So after the psalmist has answered the questions about God knowing us and being near to us, the question is, “How do I know you love me this much?”  And then God reveals his design for our bodies, in the dark secret place, the depths of the earth — figurative language for the womb — stressing the hidden and mysterious operations that occur there. The pregnant woman is a vehicle within whom God is at work on a human soul.  So here “dark and secret” are good places.  It is in God’s amazing laboratory of the thousands of miles of veins and ventricles, and muscles that he forms us in our mother’s womb, for we are fearfully and wonderfully made.  The frame is the foundation of the body, the bone and muscular system.  For we are intricately wrought; and the Hebrew word here actually means “embroidered” or woven together.   I have the great pleasure of watching quilters and knitters and crochet folks get together here at our church, many from our own Chancel Guild.  Some are creating banners, others prayer shawls for our hospice members, some knitting little caps and outfits for our children in Mexico, some simply producing amazing works of art with intricate detail and color.  And I think of God creating and embroidering each one of us at birth — the color of our eyes, our skin, our hair, endowing us with a brain, and long, slender fingers to play instruments — others with long frames to play sports, still others with large hearts to offer compassion, and listening ears to hear the needs of others.  Whatever way we are made, we are very special to God, for our DNA and our genetic bonding make us one of a kind, every one of us unique.  And God knew us before we were born; he beheld our “unformed substance.” Here the Hebrew word means, “rolled up substance” .  Many theologians suggest this is the embryo waiting to reveal God’s glory in creation, for he already knows us and he knows the calendar of our days before we live them, but is allowing us the free will to live them out.  

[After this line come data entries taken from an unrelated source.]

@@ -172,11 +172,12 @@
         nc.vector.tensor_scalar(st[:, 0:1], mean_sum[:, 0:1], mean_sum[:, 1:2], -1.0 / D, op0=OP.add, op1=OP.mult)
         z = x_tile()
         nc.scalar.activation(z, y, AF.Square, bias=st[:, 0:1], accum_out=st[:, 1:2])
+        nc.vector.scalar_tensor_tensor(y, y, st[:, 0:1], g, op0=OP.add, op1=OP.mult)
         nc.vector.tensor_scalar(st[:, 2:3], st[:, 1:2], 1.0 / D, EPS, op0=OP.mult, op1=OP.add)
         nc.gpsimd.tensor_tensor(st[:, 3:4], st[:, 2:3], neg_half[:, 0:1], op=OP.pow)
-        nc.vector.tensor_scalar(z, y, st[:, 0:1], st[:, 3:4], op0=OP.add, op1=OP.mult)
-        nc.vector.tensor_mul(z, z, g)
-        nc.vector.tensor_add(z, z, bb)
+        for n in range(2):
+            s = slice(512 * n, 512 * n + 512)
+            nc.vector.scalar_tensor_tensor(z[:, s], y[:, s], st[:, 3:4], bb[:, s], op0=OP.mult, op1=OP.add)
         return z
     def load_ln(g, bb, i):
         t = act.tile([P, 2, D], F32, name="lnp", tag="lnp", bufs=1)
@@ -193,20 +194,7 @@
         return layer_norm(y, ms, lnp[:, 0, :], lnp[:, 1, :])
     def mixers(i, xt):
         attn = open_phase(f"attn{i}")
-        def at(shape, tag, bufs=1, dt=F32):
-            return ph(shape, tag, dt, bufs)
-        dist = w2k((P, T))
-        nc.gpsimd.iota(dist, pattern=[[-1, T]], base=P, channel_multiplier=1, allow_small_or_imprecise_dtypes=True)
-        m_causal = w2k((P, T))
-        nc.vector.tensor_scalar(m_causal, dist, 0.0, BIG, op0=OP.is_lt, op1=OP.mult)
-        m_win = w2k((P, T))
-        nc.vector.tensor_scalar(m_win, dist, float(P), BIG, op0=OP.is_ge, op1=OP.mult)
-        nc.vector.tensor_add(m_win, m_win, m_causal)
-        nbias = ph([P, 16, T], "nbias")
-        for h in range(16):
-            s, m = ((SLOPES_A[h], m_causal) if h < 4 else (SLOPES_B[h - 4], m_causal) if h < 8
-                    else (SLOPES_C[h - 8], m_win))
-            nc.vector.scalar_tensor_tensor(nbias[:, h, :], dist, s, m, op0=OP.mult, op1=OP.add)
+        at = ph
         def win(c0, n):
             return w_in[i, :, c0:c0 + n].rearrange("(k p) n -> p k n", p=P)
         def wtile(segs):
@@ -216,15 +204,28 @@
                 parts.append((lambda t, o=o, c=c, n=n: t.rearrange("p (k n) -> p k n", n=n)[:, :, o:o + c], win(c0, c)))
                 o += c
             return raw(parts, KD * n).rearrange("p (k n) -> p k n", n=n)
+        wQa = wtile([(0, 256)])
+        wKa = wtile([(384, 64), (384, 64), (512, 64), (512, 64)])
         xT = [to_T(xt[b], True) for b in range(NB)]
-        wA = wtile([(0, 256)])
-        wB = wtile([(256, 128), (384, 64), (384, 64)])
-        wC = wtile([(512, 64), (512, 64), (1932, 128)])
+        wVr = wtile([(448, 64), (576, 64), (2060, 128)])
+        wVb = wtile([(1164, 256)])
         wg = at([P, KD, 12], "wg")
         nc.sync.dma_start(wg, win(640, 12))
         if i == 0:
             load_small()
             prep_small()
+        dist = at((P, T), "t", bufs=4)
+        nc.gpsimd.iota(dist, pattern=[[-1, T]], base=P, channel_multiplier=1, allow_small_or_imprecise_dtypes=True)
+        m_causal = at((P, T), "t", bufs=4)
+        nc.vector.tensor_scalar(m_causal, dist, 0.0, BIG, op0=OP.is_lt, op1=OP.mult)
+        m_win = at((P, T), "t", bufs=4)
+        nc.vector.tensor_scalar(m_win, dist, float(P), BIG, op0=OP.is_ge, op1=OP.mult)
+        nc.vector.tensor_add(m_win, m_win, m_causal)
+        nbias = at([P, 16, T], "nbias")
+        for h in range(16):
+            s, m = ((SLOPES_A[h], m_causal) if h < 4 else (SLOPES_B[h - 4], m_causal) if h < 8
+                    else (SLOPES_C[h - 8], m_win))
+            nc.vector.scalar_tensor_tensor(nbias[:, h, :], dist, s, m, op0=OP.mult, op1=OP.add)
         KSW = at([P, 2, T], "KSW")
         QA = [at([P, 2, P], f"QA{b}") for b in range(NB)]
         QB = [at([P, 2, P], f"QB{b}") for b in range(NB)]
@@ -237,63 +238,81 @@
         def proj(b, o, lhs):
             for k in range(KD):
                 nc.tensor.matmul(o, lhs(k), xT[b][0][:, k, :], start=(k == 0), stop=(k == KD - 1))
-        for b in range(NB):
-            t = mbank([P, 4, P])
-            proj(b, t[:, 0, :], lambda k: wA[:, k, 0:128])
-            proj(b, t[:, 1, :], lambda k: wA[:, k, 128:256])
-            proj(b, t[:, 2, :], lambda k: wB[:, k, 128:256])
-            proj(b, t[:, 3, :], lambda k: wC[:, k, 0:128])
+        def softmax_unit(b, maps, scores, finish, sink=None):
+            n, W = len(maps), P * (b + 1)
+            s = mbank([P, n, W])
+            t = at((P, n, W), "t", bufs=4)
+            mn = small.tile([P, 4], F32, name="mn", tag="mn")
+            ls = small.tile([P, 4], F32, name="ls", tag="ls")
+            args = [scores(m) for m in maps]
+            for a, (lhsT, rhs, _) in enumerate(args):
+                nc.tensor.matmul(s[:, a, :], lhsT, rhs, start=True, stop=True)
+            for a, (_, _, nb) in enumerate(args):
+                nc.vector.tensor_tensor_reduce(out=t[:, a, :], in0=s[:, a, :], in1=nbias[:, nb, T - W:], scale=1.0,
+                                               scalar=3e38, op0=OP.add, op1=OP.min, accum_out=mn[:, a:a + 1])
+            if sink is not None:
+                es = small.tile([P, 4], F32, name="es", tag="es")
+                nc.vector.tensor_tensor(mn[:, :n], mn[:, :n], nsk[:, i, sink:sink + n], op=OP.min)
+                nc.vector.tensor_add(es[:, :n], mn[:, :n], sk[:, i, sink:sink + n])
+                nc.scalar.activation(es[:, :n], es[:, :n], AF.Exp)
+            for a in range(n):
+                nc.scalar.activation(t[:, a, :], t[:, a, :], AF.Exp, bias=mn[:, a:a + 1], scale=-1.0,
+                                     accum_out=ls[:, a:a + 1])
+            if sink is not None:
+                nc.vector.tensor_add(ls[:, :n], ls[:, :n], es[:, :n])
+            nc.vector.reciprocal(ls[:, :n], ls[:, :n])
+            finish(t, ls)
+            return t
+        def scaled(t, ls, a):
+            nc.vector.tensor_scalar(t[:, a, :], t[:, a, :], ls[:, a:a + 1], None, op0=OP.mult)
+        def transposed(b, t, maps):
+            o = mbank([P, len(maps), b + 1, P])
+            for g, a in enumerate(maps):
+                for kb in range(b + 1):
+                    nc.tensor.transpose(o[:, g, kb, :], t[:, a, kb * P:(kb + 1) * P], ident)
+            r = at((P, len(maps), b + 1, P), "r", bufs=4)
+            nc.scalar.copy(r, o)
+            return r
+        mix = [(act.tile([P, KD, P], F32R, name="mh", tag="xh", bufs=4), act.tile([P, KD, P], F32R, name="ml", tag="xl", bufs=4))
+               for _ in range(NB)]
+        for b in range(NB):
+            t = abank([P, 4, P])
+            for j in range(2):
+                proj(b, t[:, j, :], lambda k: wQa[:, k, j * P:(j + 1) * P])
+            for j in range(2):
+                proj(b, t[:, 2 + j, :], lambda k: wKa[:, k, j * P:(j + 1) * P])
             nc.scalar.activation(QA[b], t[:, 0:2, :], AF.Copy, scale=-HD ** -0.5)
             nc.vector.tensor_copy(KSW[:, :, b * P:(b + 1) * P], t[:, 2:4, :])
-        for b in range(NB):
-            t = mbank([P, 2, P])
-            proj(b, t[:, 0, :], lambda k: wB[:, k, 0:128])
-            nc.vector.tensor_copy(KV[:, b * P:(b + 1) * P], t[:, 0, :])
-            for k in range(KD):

We cannot possibly come up with a human design on our own, although we’ve tried many times. Scientists are continually working on their own models to conceive new horizons in anatomy and function.  But no matter how much we try, God’s design is always perfect, intricate, and too wonderful for words.  Dr. John McIntyre of Texas A &M University noted that the thing that impressed him most about the Christian faith was the fact that the Bible was the same kind of cohesive system as nature — that the more one examines the Bible, the more complex it appears, and the deeper and more unfathomable are its thoughts.  Consider the following from two other scientists, Clayton and Jansma:

“We now know that a single cell with a nucleus is the microscopic equivalent of an entire high-tech, industrialized city.  It is surrounded by a wall armed with a tight security system, selectively allowing raw materials to enter and manufactured products to leave.  The city contains a factory in production around the clock, tied to a trillion other similar factories by a mysterious communications network that dictates repair schedules and keeps track of all inventory.  A special library within each city is filled with detailed blueprints for every piece of machinery and maintenance equipment it uses.  In living organisms, this information includes every minute characteristic of the organism.  Directions for all this activity are encoded in DNA, the genetic material of each cell, which is wound into the shape of a double helix within the microscopically small nucleus.  Two meters of DNA can be found in every human cell, each packaged with 46 chromosomes in an infinitesimal nucleus.”  When you hear the words, “fearfully and wonderfully made,” do you ever consider the details of what God has created?

So what happens when we get to the ends of the earth, when we’ve discovered all the knowledge we think there is?  God is still ahead of us.  He is always ready to reveal even more of the sum of his vast universe — more than the grains of sand.  And even after this dream, this reverie, even if you come to the end of your wits, God is still more.  He knows all our thoughts, but we still cannot possibly comprehend God’s thoughts.  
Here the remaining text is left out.